Loved ones, let me allow you such a sinner in 2 Samuel 11:2. “It happened, late one afternoon, when David arose from his couch and was walking upon the roof of the king’s house, that he saw from the roof a woman bathing; and the woman was very beautiful. And David sent and inquired about the woman. And one said, ‘Is not this Bathsheba, the daughter of Eliam, the wife of Uriah the Hittite?’ So David sent messengers, and took her and she came to him, and he lay with her. (Now she was purifying herself from her uncleanness.) Then she returned to her house. And the woman conceived; and she sent and told David, ‘I am with child.’”

Then verse 14: “In the morning David wrote a letter to Joab, and sent it by the hand of Uriah. In the letter he wrote, ‘Set Uriah in the forefront of the hardest fighting, and then draw back from him, that he may be struck down, and die.’” That is David. He stole a man’s wife, committed adultery with her and then arranged for the man to be put in the forefront of the fighting so that he would be killed.

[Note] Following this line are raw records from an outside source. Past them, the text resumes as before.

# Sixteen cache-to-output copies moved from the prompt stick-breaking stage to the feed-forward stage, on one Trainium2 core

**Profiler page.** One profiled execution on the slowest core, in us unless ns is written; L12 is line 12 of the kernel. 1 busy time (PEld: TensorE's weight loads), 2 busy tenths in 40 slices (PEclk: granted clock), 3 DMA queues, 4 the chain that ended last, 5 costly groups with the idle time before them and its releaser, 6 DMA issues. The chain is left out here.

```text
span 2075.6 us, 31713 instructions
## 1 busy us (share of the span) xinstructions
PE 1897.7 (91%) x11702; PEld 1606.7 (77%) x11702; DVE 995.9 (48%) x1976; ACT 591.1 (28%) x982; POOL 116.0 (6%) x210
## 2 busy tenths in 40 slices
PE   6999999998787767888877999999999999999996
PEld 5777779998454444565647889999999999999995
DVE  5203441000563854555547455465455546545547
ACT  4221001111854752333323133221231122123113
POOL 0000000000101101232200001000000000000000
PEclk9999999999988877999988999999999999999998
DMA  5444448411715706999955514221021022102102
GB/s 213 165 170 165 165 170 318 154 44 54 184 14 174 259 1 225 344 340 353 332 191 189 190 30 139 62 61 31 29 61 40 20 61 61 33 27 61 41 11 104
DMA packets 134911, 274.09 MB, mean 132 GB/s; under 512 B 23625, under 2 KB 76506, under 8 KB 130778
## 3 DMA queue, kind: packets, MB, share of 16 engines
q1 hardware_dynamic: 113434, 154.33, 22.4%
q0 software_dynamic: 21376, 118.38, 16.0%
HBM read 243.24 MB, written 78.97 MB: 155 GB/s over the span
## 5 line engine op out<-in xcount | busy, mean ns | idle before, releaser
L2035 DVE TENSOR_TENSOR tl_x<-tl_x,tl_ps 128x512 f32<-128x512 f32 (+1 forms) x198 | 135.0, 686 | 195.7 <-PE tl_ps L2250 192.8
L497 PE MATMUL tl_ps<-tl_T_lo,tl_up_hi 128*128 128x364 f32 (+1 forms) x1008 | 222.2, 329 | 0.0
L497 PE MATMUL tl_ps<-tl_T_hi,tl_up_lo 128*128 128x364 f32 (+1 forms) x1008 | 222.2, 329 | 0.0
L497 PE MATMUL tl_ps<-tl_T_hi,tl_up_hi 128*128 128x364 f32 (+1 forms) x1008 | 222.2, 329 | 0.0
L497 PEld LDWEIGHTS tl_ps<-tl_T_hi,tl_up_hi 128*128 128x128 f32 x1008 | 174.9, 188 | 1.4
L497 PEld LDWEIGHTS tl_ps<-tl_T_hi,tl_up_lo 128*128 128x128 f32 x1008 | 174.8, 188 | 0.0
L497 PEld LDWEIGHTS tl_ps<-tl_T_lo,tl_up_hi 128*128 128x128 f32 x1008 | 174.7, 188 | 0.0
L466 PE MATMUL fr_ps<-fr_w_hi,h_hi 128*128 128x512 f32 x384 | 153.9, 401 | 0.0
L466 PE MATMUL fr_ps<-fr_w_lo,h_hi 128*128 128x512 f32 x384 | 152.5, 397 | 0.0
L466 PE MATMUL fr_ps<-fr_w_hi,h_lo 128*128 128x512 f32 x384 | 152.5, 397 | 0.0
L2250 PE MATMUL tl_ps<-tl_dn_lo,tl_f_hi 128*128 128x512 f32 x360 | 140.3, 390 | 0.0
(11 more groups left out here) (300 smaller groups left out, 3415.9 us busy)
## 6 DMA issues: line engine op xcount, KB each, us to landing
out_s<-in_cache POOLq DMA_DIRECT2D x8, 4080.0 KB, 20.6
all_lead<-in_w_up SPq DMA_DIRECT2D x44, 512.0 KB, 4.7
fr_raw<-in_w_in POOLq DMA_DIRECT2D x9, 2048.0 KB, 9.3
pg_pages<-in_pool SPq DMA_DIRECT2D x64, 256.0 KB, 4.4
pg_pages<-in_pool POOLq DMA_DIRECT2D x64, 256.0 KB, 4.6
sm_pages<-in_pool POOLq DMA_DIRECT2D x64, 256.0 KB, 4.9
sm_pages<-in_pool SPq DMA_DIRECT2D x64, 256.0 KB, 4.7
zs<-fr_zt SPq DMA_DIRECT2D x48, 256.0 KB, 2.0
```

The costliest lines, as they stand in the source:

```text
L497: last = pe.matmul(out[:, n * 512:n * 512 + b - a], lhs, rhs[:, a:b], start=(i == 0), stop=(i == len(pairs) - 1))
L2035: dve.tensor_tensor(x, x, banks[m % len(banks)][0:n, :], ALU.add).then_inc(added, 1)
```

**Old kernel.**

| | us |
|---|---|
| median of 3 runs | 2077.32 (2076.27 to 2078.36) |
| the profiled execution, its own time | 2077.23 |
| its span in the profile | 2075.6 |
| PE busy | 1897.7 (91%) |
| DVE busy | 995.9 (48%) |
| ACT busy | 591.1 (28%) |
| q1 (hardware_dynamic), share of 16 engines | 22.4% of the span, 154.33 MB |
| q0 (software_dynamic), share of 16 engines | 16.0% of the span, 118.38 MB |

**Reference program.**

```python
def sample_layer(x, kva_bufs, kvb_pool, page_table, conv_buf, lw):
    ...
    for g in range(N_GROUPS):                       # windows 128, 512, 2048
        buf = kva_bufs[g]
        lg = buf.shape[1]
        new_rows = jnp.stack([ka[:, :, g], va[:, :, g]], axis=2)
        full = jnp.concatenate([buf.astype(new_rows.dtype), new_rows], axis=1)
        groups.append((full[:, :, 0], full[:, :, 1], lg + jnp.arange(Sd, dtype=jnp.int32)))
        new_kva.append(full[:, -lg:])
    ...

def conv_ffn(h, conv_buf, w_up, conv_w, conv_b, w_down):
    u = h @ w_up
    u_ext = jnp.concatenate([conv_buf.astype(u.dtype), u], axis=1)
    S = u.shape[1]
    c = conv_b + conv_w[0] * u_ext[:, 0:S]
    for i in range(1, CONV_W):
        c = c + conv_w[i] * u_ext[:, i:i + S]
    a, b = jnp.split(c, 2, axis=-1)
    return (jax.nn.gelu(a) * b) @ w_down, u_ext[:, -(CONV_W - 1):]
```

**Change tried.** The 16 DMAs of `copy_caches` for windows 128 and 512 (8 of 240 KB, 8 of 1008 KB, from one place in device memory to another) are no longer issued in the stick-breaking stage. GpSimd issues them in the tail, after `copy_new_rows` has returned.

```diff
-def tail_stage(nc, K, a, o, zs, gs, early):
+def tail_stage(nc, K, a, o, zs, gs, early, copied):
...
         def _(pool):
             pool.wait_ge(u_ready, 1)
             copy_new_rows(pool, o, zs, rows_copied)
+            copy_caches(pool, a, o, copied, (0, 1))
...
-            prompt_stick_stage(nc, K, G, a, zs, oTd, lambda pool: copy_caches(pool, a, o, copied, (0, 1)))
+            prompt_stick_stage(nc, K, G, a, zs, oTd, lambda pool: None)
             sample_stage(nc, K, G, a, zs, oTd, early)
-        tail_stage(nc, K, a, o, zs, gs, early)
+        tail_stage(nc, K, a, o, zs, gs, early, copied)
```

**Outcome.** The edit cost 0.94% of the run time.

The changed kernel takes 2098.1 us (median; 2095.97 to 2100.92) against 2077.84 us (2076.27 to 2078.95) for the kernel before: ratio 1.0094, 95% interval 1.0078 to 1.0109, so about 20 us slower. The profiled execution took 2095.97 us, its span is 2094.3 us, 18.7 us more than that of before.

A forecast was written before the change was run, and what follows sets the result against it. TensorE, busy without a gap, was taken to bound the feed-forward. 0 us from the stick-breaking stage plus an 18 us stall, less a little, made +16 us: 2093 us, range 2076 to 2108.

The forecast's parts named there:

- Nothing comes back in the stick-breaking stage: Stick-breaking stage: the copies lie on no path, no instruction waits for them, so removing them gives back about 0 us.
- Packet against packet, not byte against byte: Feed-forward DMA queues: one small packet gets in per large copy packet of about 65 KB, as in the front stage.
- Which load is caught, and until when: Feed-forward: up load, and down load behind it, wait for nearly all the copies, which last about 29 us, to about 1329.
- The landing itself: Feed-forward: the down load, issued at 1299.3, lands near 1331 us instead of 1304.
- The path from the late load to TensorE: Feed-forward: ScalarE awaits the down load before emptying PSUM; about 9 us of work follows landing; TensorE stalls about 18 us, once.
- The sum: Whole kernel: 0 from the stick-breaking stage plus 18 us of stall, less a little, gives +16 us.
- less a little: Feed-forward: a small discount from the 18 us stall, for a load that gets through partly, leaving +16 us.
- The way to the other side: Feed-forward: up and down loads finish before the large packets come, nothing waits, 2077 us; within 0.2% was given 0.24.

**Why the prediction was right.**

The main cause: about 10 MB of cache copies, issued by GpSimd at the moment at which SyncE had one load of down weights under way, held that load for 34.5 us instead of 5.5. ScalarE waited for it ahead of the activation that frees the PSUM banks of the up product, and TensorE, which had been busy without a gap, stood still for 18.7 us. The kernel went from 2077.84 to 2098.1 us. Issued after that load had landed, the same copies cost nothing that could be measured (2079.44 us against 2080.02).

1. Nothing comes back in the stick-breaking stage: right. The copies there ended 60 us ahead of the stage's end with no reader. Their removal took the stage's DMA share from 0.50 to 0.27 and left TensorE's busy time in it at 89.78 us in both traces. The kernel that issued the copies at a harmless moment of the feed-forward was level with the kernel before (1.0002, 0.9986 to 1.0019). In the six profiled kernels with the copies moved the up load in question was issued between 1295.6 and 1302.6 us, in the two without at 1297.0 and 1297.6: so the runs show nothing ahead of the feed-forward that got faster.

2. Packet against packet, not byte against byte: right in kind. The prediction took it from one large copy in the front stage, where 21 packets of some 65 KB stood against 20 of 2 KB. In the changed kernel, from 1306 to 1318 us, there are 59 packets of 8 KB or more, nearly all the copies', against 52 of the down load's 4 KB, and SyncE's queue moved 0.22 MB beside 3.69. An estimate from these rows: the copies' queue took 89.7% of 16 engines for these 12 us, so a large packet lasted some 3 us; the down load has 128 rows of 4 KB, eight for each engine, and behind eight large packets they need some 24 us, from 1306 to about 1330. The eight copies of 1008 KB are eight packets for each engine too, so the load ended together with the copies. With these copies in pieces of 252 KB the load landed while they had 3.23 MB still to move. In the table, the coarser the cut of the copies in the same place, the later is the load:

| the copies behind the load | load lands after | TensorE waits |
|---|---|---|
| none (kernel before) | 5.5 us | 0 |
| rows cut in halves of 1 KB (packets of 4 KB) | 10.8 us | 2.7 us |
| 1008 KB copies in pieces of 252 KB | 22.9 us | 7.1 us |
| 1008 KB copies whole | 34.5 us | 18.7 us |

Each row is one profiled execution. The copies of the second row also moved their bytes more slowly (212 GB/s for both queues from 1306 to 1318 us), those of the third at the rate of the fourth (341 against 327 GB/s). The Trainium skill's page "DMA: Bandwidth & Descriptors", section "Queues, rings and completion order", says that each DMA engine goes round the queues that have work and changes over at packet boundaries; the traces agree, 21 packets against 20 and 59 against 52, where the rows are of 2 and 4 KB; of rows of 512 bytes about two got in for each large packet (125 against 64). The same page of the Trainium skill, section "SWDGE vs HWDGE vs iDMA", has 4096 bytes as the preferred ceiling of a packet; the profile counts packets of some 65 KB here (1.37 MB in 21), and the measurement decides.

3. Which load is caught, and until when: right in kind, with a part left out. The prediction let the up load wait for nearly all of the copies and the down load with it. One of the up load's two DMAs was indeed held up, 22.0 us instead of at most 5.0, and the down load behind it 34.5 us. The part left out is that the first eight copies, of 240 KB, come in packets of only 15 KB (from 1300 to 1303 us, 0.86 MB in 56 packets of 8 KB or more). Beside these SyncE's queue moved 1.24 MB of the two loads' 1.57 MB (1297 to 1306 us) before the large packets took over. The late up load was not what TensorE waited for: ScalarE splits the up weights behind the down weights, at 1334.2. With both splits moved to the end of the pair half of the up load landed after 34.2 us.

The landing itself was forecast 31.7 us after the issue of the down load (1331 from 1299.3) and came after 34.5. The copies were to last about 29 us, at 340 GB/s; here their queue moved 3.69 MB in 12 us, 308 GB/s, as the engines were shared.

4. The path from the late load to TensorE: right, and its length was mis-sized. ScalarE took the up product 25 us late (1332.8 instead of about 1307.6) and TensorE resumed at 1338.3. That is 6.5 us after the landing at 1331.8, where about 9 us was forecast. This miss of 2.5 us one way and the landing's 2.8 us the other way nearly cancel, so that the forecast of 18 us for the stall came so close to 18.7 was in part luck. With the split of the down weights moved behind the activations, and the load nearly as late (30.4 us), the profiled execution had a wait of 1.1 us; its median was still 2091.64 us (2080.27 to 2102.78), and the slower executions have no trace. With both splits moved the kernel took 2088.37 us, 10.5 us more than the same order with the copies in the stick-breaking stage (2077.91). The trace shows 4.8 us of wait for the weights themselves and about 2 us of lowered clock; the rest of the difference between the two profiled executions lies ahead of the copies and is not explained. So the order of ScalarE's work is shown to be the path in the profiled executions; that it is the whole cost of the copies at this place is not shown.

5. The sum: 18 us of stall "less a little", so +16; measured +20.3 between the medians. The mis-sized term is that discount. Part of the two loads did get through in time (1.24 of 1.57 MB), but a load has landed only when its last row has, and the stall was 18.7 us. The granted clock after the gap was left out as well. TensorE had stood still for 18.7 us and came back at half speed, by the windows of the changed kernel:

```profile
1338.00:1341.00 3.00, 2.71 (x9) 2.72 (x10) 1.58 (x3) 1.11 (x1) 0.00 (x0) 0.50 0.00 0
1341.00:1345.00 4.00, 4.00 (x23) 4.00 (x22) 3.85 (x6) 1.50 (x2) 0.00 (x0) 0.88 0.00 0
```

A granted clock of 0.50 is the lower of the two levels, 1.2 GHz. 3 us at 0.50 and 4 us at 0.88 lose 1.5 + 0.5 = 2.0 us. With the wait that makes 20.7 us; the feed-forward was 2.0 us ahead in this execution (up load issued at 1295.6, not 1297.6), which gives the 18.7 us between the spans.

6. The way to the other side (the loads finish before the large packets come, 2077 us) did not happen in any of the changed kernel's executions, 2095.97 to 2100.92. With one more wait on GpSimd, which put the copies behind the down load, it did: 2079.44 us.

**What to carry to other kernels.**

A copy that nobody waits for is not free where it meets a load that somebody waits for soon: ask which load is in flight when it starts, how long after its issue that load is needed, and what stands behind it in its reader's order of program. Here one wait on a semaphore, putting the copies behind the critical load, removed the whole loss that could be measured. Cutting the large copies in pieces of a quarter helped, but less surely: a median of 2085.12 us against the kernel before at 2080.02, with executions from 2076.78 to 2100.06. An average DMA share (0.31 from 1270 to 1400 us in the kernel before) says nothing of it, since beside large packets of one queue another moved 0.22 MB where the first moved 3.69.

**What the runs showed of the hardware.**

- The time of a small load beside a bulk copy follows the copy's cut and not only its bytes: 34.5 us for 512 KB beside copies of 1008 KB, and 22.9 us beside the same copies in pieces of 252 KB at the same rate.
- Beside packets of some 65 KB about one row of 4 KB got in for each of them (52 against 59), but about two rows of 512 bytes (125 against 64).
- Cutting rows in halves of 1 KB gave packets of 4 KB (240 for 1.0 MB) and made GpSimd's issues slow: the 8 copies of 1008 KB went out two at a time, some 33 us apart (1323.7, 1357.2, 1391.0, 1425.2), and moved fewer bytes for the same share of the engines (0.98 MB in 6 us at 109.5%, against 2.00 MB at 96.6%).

Here is what David writes: “Blessed is he whose transgression is forgiven, whose sin is covered. Blessed is the man to whom the Lord imputes no iniquity, and in whose spirit is no guile. When I kept silence, my body wasted away through my groaning all day long. For day and night thy hand was heavy upon me; my strength was dried up as by the heat of summer. I acknowledged my sin to thee, and mine iniquity have I not hid. I said I will confess my transgressions to the Lord; and thou did forgive the guilt of my sin.” [Psalm 32:1-5]

By the disobedience of the Jewish nation you and I have received mercy because we have seen the very heart of our God. What he has done for the Jewish people, he will do for you and me. That’s God’s heart. It is eternally compassionate and forever merciful even to the worst of us here this morning.

I don’t know what your life is like, but if God has spoken to you today and shown you plainly that some of the things in your life are wrong, do you see that if you turn to him, he forgives you? He will forgive you. It is blasphemy for us ever to say, “Can God possibly forgive me?” He destroyed your evil heart in Jesus on Calvary. God has forgiven you every sin you have ever committed. The only question is not whether God will forgive you, but will you accept his forgiveness and give him the right to be your Father and run your life? That’s the only question.

So loved ones, would you think about it today? We need to be honest with God today and to see that the heart of the eternal Father is most wonderfully kind. He will show us mercy if we will be real with him this day.